Why no PQC discount in v1.1?
v1.0 applied a 0.7× multiplier to all non-keyExchange components when hybrid PQC TLS was detected, on the rationale that "PQC mitigates direct HNDL risk so secondary components should drop." On reflection, this is methodologically muddy:
- Cert lifetime measures classical-compromise blast window, not HNDL. PQC doesn't reduce this risk at all — a stolen RSA-2048 cert key in 2026 is just as dangerous regardless of whether the handshake was PQC.
- Key reuse history measures whether a single private key is sprawled across multi-year cert lifetimes. This is a real, directly-observable signal whose weight should not depend on PQC presence.
- Subdomain scale measures breadth multiplier. PQC doesn't make a wildcard cert any narrower in scope.
v1.1 makes the design honest: PQC's effect is fully captured inside keyExchange (raw=1 for hybrid PQC, vs. raw=5 for ECDHE-only and raw=7-9 for RSA fallback / RSA-only). Combined with the 50% weight on keyExchange, that already gives PQC adopters a strong, defensible advantage — without artificially discounting unrelated components.
Score range — why the floor is ~1.5, not 0
The lowest achievable score in 2026 is approximately 1.5/10 (Grade A), even for a domain doing everything right: hybrid PQC TLS, ≤30-day cert rotation with a fresh key per renewal, and a narrow non-wildcard public surface.

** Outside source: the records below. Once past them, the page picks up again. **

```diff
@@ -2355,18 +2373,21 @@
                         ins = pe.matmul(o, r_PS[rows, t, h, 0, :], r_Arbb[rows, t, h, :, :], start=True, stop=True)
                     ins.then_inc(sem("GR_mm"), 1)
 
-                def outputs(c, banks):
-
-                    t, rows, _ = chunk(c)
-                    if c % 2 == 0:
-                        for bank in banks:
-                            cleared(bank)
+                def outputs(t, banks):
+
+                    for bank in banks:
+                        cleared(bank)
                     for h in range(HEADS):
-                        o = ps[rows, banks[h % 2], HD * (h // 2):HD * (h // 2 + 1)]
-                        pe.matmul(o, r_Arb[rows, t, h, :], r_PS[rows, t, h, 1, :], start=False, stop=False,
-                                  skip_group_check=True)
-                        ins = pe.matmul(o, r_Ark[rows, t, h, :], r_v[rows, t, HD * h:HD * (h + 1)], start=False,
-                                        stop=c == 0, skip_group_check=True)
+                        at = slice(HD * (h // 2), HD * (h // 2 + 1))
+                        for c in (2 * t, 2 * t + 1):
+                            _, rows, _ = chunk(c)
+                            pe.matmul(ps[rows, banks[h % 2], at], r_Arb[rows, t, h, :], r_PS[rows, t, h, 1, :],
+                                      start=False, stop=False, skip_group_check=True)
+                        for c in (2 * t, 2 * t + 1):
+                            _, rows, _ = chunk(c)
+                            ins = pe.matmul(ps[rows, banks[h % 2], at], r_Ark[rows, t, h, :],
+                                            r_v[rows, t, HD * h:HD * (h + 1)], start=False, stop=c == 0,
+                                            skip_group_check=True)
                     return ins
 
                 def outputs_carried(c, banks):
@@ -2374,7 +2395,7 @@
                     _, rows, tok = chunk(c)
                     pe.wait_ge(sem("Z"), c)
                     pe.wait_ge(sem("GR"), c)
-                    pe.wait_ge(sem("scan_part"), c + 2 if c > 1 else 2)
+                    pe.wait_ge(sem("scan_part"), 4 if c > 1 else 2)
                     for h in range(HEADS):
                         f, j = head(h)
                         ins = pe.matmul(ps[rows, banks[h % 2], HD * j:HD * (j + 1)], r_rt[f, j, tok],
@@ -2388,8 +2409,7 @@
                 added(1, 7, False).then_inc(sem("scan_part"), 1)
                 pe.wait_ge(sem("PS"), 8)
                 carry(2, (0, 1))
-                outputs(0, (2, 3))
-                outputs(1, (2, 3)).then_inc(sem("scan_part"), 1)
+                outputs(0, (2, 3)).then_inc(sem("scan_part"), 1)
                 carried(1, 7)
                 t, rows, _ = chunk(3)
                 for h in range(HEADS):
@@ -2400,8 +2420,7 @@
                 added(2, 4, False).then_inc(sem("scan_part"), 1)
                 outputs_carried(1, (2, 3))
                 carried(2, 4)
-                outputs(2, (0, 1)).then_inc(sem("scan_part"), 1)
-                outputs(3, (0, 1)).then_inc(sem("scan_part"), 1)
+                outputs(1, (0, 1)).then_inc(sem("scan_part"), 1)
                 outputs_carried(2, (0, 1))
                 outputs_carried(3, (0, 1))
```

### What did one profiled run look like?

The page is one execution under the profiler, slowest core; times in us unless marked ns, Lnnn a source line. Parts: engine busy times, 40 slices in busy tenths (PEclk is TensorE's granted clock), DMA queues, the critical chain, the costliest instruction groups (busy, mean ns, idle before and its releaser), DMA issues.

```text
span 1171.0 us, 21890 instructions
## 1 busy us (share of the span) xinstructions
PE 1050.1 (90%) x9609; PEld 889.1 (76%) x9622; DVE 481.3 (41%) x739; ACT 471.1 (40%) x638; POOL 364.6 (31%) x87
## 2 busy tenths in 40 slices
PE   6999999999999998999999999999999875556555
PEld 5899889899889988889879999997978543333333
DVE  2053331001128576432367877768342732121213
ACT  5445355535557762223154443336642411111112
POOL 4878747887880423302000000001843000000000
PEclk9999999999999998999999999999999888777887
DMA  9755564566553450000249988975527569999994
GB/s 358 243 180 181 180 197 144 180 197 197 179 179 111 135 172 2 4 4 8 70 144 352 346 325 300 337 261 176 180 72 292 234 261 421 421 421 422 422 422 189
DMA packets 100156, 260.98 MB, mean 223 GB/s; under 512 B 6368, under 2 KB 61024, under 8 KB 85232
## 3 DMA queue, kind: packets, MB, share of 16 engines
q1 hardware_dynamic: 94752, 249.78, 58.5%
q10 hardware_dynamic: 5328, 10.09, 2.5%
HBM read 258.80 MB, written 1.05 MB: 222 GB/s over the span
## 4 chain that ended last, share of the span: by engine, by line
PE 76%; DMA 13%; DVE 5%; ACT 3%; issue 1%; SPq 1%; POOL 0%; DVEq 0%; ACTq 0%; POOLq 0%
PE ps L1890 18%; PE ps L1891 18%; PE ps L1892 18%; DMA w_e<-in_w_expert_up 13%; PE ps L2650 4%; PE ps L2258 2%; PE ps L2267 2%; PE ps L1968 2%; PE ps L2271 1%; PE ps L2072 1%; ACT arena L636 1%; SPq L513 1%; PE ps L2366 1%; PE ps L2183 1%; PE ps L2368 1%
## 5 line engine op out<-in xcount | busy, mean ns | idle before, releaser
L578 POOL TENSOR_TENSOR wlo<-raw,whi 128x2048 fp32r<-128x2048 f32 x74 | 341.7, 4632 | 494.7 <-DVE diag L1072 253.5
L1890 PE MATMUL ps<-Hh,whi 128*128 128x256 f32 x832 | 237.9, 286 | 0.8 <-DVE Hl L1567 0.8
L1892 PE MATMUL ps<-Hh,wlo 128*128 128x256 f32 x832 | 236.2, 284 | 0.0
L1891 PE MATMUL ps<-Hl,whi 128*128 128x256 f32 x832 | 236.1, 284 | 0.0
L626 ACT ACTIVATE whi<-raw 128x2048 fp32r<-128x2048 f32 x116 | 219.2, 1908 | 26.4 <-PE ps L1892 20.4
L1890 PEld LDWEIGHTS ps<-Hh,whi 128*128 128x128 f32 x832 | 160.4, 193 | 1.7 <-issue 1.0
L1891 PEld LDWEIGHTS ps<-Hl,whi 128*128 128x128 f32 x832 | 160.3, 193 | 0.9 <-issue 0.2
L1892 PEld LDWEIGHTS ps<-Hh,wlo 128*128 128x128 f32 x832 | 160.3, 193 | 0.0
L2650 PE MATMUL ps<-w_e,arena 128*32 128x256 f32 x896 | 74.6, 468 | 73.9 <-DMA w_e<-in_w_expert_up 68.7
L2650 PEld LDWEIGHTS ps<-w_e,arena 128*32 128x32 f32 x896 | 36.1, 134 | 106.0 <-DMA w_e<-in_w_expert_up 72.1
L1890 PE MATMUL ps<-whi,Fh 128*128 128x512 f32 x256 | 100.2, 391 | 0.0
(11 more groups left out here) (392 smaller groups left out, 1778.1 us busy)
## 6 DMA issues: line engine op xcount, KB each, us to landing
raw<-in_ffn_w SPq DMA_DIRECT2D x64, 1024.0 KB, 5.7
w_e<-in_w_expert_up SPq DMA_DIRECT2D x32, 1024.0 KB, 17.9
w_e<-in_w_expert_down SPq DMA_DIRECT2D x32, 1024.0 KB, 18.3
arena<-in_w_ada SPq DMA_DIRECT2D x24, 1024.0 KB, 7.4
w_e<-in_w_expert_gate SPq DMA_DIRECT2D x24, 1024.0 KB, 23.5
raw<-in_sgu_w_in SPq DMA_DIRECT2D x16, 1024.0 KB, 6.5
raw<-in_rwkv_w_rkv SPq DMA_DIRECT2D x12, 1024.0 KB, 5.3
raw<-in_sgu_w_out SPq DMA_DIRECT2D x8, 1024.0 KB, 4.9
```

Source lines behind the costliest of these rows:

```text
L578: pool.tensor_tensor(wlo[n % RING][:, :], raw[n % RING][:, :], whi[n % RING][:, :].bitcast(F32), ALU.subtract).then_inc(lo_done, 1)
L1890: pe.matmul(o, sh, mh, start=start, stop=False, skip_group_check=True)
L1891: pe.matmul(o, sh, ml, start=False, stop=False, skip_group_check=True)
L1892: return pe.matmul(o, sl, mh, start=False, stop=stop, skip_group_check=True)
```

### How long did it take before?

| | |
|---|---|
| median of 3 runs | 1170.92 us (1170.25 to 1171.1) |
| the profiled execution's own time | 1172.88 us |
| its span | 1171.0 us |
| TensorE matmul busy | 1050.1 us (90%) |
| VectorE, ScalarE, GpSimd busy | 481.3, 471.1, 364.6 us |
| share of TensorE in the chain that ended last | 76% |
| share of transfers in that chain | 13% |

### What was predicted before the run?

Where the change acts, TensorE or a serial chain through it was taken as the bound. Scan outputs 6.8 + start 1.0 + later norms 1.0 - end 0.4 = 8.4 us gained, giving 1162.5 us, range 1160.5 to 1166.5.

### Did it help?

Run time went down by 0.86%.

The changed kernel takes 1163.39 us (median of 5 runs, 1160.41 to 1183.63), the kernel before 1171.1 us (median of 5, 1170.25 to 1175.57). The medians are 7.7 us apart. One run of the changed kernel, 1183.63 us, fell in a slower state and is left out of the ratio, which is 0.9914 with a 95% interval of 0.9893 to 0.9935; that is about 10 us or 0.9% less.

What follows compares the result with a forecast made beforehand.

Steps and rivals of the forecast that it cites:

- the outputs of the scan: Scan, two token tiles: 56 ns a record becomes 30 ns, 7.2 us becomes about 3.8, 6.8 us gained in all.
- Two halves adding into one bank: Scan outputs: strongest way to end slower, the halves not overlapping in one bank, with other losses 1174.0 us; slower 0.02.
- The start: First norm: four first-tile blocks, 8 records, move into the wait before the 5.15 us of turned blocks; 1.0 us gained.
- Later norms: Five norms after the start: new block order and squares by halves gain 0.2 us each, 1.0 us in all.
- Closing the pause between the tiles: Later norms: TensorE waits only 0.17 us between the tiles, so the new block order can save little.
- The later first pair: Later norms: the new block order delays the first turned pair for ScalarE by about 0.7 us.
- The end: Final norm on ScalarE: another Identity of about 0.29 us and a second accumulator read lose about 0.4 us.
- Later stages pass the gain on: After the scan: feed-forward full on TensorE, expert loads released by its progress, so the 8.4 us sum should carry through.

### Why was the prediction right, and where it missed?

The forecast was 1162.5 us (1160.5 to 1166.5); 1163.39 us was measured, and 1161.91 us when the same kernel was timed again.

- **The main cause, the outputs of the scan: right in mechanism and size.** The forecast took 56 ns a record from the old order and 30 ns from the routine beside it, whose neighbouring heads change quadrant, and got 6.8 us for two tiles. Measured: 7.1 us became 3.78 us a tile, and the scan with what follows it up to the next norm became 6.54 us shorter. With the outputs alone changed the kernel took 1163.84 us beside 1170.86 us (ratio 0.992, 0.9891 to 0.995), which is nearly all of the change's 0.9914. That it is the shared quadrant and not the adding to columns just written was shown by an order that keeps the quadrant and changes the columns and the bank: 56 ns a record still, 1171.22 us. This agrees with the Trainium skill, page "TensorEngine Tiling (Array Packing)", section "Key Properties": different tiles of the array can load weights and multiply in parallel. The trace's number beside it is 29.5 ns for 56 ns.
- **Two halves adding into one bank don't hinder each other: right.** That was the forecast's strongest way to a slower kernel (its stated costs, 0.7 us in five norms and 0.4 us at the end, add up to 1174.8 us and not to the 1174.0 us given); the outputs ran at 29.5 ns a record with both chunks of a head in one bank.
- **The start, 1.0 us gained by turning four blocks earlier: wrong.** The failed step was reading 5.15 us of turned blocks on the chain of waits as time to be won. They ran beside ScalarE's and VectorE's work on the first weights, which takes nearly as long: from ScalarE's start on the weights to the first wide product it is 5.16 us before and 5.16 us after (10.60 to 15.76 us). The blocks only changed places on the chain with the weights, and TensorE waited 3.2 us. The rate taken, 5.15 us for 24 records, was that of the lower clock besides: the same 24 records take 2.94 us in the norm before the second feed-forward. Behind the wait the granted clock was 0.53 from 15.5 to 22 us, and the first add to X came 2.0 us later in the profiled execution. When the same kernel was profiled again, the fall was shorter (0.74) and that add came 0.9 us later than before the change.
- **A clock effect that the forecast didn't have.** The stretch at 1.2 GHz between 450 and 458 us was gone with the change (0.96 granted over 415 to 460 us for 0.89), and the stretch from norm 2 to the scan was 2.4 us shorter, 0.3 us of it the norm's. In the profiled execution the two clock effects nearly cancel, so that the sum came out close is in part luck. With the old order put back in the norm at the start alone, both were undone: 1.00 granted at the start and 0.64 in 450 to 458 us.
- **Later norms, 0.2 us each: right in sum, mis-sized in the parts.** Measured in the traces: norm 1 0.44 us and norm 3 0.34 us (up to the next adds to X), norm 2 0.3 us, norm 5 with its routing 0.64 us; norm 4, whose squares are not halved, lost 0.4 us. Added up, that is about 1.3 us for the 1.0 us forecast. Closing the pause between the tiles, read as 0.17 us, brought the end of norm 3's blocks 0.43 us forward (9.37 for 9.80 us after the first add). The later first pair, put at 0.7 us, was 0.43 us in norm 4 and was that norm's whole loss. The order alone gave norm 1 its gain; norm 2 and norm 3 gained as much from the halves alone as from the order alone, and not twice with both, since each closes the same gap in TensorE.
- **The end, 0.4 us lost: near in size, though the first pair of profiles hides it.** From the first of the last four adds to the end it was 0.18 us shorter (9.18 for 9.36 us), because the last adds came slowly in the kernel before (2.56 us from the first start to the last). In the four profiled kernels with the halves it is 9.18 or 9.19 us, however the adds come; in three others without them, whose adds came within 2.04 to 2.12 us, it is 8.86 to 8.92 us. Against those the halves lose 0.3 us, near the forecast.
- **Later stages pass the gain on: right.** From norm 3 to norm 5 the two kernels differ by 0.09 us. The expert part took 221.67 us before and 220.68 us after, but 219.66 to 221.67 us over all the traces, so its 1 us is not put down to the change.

The floor exists because subdomainScale bottoms out at raw=3 ("narrow public surface") — any reachable HTTPS domain has at least some blast radius, and the score honestly reflects that.
A literal 0 would require technology that is not yet deployed anywhere on the public internet: pure ML-KEM TLS without classical hybrid, ML-DSA (FIPS 204) certificate signatures throughout the chain, and zero public-facing surface. Hitting 1.5 today means you've done everything currently possible — the score is calibrated against present-day cryptographic reality, not a theoretical future where the floor moves down as deployment of pure-PQC primitives becomes practical.
Coverage gaps (roadmap)
Things this score does NOT yet capture, queued for future versions:
- Session ticket TTL — long-lived TLS resumption tickets enable replay/persistence risk. Phase B detection in roadmap.
- 0-RTT (early data) — TLS 1.3 0-RTT has special replay semantics. Detection in roadmap.
- Cert chain weakest link — currently surfaced as a finding, not in the score. Future v1.2 may promote this to a score input.
How to read the bars
- One dominant bar. When a single component drives most of the score, the remediation path is obvious. A failing keyExchange bar means "disable RSA fallback"; a failing keyPersistence bar means "rotate the keypair."
- Two roughly-equal contributors. Suggests a structural issue (e.g. wildcard cert + long key reuse = systemic key-management practice).
- Four balanced bars. Rare. Indicates a generally weak crypto posture across the board, not a single fixable misconfiguration.
What this view does NOT claim
- It does not say which fix is cheapest. A 50% weight on keyExchange means it dominates the score, not that fixing keyExchange is the cheapest path to a better grade.
- It does not capture internal exposure. Public-surface only. Internal Blast Radius is empirically 12-40× the public score. See DBR: what the score does not measure.
- It does not cover post-handshake risks. Session-ticket TTL, 0-RTT, and early-data risks are not in v1. Roadmap items.
Try it
- Web: every report shows the four-bar visualizer.
- API:
/api/scan?domain=... returns components object with the four values.